Viktor Kelm

Personal information
- Full name: Viktor Olegovich Kelm
- Date of birth: 2 January 1997 (age 28)
- Place of birth: Bishkek, Kyrgyzstan
- Position: Forward

Team information
- Current team: FC Alay

Youth career
- 2013–2015: Abdysh-Ata Kant
- 2015: Kairat Almaty

Senior career*
- Years: Team / Apps / (Gls)
- 2014–2015: Abdysh-Ata Kant
- 2015: Kairat Almaty / 0 / (0)
- 2016: Kara-Balta / 2 / (0)
- 2016: Bežanija / 2 / (0)
- 2017–: Alay Osh

International career^{‡}
- 2013–2014: Kyrgyzstan U17 / 2 / (1)
- Kyrgyzstan U19
- Kyrgyzstan U21
- 2016–: Kyrgyzstan / 1 / (0)

= Viktor Kelm =

Kyrgyzstani footballer (born 1997)

Viktor Olegovich Kelm (Виктор Олегович Кельм; born 2 January 1997) is a Kyrgyz football who plays as a forward for FC Alay.

==Club career==
Born in Kyrgyz capital Bishkek, he played with FC Abdysh-Ata Kant in 2013, and then he was part of the team that finished second in the 2014 Kyrgyzstan League. After playing in January 2015 with Abdysh-Ata main team in the winter Kyrgyzstan League, as well as with team's U-21 side at a tournament in Kazakhstan, he subsequently stayed in the country and, in February 2015, he signed with Kazakhstan Premier League side FC Kairat. He spent much time while at Almaty playing with Kairat youth team.

Kelm played with Kyrgyz FC Kara-Balta in 2016. During summer 2016 he joined Serbian side FK Bežanija.

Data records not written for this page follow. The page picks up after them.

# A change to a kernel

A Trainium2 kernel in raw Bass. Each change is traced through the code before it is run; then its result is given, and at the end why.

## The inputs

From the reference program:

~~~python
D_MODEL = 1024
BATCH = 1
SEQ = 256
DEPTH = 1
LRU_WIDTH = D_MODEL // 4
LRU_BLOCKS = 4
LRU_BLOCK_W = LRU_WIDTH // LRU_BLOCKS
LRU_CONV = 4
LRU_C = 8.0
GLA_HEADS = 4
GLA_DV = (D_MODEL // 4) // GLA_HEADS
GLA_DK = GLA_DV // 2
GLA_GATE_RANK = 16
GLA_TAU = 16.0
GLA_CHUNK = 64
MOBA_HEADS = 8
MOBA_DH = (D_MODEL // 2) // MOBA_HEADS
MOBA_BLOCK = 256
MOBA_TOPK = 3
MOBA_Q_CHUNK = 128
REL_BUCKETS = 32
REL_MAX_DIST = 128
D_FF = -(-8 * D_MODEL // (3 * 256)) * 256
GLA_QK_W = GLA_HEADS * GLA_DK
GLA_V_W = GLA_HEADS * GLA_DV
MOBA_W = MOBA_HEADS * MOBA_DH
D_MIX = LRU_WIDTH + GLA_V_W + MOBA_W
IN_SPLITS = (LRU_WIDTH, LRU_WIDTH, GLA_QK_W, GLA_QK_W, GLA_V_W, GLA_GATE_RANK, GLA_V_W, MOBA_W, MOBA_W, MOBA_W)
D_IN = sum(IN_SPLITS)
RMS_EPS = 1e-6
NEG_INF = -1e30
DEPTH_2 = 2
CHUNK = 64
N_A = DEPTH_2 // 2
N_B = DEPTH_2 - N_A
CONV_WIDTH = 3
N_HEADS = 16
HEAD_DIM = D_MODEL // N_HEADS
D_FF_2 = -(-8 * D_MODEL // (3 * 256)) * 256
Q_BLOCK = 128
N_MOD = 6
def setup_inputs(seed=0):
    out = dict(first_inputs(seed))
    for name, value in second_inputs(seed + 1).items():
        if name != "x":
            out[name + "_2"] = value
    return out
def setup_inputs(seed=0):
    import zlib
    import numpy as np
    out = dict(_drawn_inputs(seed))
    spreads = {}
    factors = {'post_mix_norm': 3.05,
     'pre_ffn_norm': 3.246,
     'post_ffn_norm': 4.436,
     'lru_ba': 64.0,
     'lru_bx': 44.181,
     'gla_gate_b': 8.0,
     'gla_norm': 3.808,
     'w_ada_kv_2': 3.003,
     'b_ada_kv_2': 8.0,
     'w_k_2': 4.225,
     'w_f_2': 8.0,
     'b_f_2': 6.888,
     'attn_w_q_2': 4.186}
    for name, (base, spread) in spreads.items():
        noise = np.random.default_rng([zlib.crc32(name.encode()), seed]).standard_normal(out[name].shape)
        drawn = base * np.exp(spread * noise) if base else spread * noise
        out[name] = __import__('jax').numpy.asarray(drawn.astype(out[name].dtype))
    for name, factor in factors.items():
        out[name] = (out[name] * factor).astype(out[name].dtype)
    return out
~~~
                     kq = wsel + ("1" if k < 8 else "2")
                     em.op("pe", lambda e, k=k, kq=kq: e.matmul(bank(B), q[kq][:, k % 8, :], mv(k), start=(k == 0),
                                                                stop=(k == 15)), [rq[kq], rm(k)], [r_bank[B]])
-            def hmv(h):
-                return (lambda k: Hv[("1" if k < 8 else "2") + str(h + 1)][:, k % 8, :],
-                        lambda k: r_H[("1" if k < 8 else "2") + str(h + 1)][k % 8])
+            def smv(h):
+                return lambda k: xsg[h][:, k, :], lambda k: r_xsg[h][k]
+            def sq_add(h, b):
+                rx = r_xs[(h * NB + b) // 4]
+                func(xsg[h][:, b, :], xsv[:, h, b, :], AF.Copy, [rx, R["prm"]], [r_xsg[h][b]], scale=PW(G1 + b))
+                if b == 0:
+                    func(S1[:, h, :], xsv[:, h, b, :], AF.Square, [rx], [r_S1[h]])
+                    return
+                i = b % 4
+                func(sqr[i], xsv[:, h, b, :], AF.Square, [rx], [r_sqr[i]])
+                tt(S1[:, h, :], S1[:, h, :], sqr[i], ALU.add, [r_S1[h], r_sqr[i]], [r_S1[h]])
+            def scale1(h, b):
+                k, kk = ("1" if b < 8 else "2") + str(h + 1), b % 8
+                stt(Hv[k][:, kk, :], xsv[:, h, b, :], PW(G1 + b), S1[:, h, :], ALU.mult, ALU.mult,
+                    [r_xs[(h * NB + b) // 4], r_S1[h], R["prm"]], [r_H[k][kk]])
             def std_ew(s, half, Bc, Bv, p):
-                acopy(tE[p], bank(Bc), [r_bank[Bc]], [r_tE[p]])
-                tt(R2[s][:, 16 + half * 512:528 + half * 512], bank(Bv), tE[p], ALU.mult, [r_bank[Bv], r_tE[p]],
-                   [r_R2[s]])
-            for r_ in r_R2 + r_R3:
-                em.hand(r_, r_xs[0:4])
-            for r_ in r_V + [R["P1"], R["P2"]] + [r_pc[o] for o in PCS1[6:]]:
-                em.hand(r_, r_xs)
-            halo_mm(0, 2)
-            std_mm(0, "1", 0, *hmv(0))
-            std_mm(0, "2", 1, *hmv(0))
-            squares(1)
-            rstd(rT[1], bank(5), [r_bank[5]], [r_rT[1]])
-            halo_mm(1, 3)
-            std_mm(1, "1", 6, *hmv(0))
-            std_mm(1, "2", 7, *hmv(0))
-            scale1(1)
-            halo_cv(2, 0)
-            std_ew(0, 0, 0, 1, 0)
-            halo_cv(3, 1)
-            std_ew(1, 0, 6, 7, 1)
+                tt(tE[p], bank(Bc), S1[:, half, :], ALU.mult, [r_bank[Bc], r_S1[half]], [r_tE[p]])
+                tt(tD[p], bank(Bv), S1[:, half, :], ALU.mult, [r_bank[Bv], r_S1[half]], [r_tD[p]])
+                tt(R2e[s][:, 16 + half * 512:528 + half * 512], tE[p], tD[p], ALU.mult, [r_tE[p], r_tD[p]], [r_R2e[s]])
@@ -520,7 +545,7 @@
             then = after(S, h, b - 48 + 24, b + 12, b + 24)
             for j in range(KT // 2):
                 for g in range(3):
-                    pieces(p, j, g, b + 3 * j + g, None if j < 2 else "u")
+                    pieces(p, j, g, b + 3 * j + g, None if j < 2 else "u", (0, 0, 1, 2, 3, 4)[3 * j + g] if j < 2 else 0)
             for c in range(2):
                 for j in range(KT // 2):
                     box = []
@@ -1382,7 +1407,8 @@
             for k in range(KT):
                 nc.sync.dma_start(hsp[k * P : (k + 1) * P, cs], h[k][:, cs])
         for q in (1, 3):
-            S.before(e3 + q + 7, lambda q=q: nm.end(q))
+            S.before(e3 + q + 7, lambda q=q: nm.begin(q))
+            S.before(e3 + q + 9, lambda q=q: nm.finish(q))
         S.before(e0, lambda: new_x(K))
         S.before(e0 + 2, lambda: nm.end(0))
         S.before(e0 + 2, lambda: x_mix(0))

After his spell in Serbia, Kelm returned to Kyrgyzstan and joined FC Alay.

==International career==
Kelm was a member of the Kyrgyzstan U-17 team at tournaments during 2013 and 2014.

In 2014 as in 2015 Kelm had been member of Kyrgyzstan U-21 team.

In March 2015, he was called to Kyrgyzstan senior national team by coach Aleksandr Krestinin for the friendly-game against Afghanistan.

He debuted for Kyrgyzstan in a friendly game against Turkmenistan played on 11 October 2016.

In 2016, being only 19, he had a full year regarding national teams; he had represented in same year Kyrgyz U-19, U-21, and debuted for the Kyrgyzstan A national team. He was then called up for the friendly matches on 6 and 11 October against Lebanon and Turkmenistan.